BERGERE PAS DE TENTATION
QUE POUSSIN TENIERS GARDENT LA CLEF
PAXDCLXXXI (681)
PAR LA CROIX ET CE CHEVAL DE DIEU
J'ACHEVE CE DAEMON DE GARDIEN
A MIDI POMMES BLEUES
=
+ PS PRAECUM
Message crypté du grand parchemin et l'épitaphe anagrammée
de la marquise dissimulant la clé "Mort-épée"

Une question survient inopinément : à quoi sert la clé de décryptage« MORTEPEE », si le message codé définitif est l'épitaphe anagrammée dissimilant également cette clé ? On a l'impression de défoncer des portes ouvertes ! Encore fallait-il découvrir une anagramme dont la date de naissance remonte à 1905 au plus tard, puisque cette stèle et son épitaphe sont authentiques. Nous y reviendrons.
Les œuvres de 1860 du peintre Eugène Delacroix, dans l’église Saint-Sulpice, étant un thème codé dans le message, l’abbé Bigou ne pouvait en avoir connaissance soixante-dix ou quatre-vingt ans plus tôt. Et peut-on croire qu’un chapelain s’échine à graver l’épitaphe d’une de ses ouailles, fut-elle marquise, seigneuresse du château ? C’était généralement la tâche incombant au fossoyeur.

Le seul rôle à imputer à l’abbé Bigou serait celui de passeur de documents, en les dissimulant dans le tombeau des seigneurs de Rennes ou celui de la dame de Blanchefort. Des archives, familiales hypothétiques, n’ayant rien de commun avec les deux parchemins cryptés, rappelons-le.

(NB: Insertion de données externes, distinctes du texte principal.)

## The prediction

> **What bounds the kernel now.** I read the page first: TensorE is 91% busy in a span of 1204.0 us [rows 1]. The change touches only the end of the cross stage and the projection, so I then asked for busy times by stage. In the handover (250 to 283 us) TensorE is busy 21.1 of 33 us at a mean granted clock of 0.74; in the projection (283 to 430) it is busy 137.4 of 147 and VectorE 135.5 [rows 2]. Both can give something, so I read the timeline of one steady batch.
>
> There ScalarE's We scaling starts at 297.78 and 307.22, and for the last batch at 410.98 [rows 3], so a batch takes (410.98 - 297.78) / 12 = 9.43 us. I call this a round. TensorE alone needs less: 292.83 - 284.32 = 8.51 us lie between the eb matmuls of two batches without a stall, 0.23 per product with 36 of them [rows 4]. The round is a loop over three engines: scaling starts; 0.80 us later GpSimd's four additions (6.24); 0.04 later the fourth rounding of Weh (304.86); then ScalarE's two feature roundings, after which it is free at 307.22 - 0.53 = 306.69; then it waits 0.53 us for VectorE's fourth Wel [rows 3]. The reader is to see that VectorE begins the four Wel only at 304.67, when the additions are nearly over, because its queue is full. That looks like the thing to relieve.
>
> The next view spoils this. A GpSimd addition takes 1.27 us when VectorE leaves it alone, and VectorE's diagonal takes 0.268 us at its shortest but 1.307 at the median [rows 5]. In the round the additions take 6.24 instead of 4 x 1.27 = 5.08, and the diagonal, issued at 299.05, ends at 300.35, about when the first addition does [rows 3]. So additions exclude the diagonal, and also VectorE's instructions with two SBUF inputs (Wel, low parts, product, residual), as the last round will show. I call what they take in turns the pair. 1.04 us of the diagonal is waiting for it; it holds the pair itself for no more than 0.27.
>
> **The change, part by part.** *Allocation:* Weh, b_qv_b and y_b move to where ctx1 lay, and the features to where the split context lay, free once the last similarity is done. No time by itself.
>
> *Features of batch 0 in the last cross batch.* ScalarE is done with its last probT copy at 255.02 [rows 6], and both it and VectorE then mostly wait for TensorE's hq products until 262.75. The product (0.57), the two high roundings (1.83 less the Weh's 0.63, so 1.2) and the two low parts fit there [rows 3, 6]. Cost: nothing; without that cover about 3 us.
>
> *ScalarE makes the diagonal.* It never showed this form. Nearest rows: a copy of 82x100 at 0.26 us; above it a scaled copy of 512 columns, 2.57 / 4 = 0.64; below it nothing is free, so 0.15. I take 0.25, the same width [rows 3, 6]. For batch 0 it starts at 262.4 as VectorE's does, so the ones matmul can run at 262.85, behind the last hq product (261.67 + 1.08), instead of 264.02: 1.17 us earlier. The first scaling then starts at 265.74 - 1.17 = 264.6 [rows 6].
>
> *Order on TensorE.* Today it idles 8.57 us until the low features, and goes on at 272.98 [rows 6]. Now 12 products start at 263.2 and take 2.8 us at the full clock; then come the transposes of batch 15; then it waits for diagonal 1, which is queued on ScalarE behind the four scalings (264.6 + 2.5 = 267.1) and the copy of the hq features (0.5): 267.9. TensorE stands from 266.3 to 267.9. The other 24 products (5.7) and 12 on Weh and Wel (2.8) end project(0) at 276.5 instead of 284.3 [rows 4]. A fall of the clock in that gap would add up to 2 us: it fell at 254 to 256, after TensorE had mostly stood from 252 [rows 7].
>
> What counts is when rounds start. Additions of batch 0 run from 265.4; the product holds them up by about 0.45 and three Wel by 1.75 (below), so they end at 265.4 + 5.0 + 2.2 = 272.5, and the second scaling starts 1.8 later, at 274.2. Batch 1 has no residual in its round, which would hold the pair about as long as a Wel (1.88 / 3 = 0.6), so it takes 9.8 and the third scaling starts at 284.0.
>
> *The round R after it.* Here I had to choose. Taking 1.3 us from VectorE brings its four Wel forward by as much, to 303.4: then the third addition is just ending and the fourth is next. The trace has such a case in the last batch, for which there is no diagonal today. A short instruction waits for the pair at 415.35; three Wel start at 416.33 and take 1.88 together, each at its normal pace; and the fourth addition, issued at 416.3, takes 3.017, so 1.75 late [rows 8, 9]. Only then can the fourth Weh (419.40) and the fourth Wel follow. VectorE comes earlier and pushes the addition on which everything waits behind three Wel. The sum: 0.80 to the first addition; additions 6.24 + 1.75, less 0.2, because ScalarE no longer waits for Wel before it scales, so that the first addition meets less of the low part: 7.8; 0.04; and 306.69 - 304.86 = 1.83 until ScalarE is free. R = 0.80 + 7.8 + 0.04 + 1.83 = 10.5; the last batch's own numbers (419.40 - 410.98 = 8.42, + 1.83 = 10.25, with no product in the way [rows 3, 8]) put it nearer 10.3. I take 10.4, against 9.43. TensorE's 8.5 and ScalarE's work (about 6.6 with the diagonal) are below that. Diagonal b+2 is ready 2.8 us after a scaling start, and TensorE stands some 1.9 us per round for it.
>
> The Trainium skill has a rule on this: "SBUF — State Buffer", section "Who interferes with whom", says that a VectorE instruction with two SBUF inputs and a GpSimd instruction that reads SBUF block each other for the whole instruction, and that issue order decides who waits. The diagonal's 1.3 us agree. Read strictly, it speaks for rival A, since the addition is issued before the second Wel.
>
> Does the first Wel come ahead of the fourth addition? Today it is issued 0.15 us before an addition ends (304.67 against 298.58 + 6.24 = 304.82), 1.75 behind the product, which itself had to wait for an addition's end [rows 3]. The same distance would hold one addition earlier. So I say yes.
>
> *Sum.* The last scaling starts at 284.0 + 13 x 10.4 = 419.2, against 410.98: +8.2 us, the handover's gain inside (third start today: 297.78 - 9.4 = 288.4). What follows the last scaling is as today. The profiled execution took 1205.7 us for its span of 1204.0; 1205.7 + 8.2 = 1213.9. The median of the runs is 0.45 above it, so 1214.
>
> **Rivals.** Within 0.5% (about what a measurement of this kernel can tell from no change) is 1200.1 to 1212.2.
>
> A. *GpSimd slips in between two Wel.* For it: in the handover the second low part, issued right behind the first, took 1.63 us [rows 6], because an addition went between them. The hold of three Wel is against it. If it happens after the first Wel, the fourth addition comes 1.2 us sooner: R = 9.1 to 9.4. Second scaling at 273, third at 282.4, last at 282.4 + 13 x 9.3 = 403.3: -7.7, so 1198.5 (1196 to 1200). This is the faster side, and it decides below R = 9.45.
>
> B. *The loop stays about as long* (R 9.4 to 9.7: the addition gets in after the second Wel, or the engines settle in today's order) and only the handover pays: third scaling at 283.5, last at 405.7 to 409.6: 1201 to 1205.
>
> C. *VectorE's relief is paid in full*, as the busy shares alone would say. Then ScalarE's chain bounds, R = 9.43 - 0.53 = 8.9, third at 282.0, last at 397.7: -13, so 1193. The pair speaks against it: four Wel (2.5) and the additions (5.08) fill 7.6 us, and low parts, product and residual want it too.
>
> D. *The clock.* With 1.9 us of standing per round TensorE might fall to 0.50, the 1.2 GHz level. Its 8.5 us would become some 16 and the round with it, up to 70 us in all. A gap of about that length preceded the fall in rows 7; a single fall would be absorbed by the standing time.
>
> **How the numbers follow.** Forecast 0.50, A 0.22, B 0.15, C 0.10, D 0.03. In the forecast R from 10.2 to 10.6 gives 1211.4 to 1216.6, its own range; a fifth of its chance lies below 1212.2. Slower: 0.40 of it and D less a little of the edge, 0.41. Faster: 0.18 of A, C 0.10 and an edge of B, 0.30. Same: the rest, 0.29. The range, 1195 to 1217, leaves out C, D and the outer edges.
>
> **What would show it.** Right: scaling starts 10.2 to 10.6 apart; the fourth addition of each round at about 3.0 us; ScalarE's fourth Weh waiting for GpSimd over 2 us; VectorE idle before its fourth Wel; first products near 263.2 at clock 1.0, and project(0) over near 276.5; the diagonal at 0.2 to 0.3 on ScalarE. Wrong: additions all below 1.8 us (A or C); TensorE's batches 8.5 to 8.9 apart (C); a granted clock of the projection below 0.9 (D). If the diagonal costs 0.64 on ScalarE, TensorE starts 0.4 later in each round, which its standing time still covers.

L’information selon laquelle il aurait commandé le transfert de la dalle horizontale à un certain Guillaume Tiffou est à prendre avec la plus grande précaution. Commenté abondamment, il faut quand même garder à l’esprit que le renseignement vient de l’apocryphe bourré d’erreurs, « Le Cercle d’Ulysse », écrit en 1977 par un affidé du Prieuré de Sion de 1956, le pseudo Jean Delaude. Un témoignage oral, suivant la tradition, pourrait accréditer cette thèse, nous le verrons plus loin.

 

2- L’église Saint-Sulpice de Paris, Sainte Roseline et le lien à la Rose Ligne : FAUX.

Ste Roseline, décédée le 17 janvier 1329, n’était pas dans le calendrier dans la première année du XXe siècle. A l’époque de Bérenger Saunière, seuls saint Antoine ermite, saint Genou et sainte Léonie étaient honorés le 17 janvier. Saint Sulpice, lui, était fêté le 19 janvier.

Beaucoup d’exégètes de l’affaire de Rennes ont voulu voir, en cette religieuse de l’Ordre des Chartreux, le symbole de la Rosslyn Chapel édifiée par les Templiers en Ecosse, la Rose Ligne ou Ligne Rouge du méridien de Paris en l’associant au gnomon astronomique situé dans l’église de Saint-Sulpice. Or, d’une part le méridien de Paris ne passe absolument pas dans cette église et d’autre part le gnomon, prétendu rouge, puisque quelques uns le disent en cuivre, est en réalité jaune puisqu’il est en laiton. Détails dérisoires certes, mais qui en disent long car le gnomon est un instrument astronomique.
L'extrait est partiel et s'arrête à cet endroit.